Secretion of pulmonary surfactant begins at 25–30 wk gestation (1,2). In addition, detachment of the vernix caseosa from fetal skin into the amniotic fluid commences at 34 wk gestation (4). These chronological events fit with the results of the present study of the absence of micelles in all amniotic fluid samples taken at 16 wk of gestation. The absence of micelles in amniotic fluid from 16-wk pregnancies is a further indication that pulmonary surfactant is associated with the micelles in the full-term amniotic fluid. Micelles were not detected at term in one of our six amniotic fluid samples. Thus, the latter case points to the limitation of our procedure.

Numerous studies have reported that the surface-active fractions in amniotic fluid originate from fetal lung (2,3). Hook et al. (3) indicated that the lamellar bodies in amniotic fluid are pulmonary surfactants based on differential centrifugation of the amniotic fluid. Lamellar bodies containing concentric whorls of phospholipids are recognized as storage forms of pulmonary surfactant (2,3,16). However, Hook's procedure is unsuitable for analysis of small lipid vesicles. Furthermore, the lamellar bodies range in size from 1 to 5 μm (3); they are sufficiently large to obscure micelles (10–70 nm). On the other hand, a negative staining method is useful for examining suspensions of small particles, including micelles (13,14). Using such technique, we were able to identify the presence of micelles in the 9200 × g supernatant fraction of human full-term amniotic fluid, which differed from the fraction of lamellar bodies. This finding suggests that micelles are not derived from lamellar bodies during the preparation of amniotic fluid sample. Rather, micelles are naturally present in human amniotic fluid.
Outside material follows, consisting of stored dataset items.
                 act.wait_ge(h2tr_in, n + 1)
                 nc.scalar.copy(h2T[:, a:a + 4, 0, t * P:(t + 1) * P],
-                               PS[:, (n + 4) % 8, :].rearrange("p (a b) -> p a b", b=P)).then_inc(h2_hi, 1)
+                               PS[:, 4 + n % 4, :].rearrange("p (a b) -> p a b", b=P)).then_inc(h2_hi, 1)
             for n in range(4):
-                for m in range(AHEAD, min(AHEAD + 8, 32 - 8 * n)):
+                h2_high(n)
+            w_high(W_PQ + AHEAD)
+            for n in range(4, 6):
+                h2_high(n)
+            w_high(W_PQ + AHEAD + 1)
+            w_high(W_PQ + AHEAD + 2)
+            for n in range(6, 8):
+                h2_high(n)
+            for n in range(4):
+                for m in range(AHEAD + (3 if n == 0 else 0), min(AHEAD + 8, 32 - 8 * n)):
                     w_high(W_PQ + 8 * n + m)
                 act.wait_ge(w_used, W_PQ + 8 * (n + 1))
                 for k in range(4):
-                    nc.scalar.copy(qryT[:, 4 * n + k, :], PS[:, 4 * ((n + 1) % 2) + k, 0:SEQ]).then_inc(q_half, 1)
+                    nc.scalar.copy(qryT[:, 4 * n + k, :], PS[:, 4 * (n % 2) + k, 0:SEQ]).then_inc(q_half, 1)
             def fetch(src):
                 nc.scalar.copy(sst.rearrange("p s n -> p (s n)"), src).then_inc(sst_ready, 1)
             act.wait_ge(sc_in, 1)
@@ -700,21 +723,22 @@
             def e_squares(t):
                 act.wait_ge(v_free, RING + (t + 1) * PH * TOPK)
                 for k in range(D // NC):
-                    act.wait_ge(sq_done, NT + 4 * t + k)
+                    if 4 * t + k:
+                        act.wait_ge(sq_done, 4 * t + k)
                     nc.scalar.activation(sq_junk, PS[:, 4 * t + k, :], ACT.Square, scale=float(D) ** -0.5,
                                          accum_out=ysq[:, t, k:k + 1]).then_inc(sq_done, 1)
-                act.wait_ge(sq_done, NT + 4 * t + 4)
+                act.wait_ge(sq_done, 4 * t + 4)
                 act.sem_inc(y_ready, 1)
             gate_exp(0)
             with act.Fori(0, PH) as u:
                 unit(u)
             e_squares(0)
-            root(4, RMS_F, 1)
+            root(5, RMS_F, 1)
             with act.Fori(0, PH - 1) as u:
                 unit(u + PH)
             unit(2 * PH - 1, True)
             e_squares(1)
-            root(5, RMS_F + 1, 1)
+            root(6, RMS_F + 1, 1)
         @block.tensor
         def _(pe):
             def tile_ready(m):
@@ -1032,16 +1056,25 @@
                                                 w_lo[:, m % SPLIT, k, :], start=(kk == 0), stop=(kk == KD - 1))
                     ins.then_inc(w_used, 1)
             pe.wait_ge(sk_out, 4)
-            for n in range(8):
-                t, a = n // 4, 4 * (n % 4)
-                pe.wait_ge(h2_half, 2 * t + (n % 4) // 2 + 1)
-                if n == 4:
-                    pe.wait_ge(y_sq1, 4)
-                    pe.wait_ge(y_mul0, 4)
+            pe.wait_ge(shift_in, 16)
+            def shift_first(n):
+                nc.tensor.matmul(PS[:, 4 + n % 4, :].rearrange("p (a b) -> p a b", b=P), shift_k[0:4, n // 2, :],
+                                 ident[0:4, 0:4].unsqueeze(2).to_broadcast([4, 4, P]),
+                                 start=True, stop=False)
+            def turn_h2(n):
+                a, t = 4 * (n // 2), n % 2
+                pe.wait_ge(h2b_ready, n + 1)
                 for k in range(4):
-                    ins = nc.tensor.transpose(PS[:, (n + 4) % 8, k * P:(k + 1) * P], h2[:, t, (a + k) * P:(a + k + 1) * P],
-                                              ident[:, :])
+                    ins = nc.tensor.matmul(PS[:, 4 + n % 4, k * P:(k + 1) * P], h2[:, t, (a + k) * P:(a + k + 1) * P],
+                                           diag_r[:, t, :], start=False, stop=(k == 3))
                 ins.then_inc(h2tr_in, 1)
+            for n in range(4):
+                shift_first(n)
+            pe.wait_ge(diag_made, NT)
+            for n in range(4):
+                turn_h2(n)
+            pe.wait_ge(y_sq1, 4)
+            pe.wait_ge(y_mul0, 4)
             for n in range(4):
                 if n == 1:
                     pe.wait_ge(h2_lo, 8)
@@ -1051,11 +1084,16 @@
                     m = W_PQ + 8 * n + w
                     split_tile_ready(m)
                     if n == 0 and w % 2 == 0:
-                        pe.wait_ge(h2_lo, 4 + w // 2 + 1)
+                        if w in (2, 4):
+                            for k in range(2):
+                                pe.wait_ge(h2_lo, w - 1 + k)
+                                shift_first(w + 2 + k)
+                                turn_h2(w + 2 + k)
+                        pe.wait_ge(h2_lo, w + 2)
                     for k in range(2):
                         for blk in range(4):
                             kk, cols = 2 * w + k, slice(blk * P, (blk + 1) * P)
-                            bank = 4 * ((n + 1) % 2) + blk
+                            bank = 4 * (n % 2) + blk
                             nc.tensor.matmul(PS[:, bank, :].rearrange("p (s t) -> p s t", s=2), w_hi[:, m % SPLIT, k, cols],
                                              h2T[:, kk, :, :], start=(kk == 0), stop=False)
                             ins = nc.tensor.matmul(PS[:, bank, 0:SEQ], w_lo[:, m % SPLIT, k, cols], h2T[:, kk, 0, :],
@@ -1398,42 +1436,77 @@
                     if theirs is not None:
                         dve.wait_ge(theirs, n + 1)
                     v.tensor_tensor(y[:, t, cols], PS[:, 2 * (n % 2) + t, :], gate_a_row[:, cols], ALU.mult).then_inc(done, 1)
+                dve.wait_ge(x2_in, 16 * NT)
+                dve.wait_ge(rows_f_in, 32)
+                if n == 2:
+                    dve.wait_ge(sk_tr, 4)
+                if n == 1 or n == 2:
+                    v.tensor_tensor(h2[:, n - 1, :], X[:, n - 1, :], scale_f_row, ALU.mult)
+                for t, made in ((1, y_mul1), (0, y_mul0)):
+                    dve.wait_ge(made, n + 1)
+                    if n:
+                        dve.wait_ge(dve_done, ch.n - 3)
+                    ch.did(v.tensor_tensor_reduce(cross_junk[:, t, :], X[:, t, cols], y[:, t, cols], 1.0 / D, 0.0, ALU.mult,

Micellization is an important step for postnatal lipid absorption because fat is insoluble in the aqueous environment of the small-intestinal lumen (1,8). Micelles exist in amniotic fluid swallowed by the fetus and in human breast milk ingested by neonates. Numerous studies have shown that maturation of the fetal gastrointestinal tract is partially enhanced by swallowed amniotic fluid (1,17). The fetal lung synthesizes and secretes much greater amounts of surfactant than are needed for air adaptation after birth. The micelles in swallowed amniotic fluid might act as a promoter of fetal intestinal maturation.

Visualization of the micelle particles in human amniotic fluid has not been reported previously. Our results support the view that pulmonary surfactant could induce the detachment of vernix caseosa, thus increasing the turbidity of the amniotic fluid. Although further studies are needed, our findings enhance our understanding of the physiologic interaction between lung development and skin development.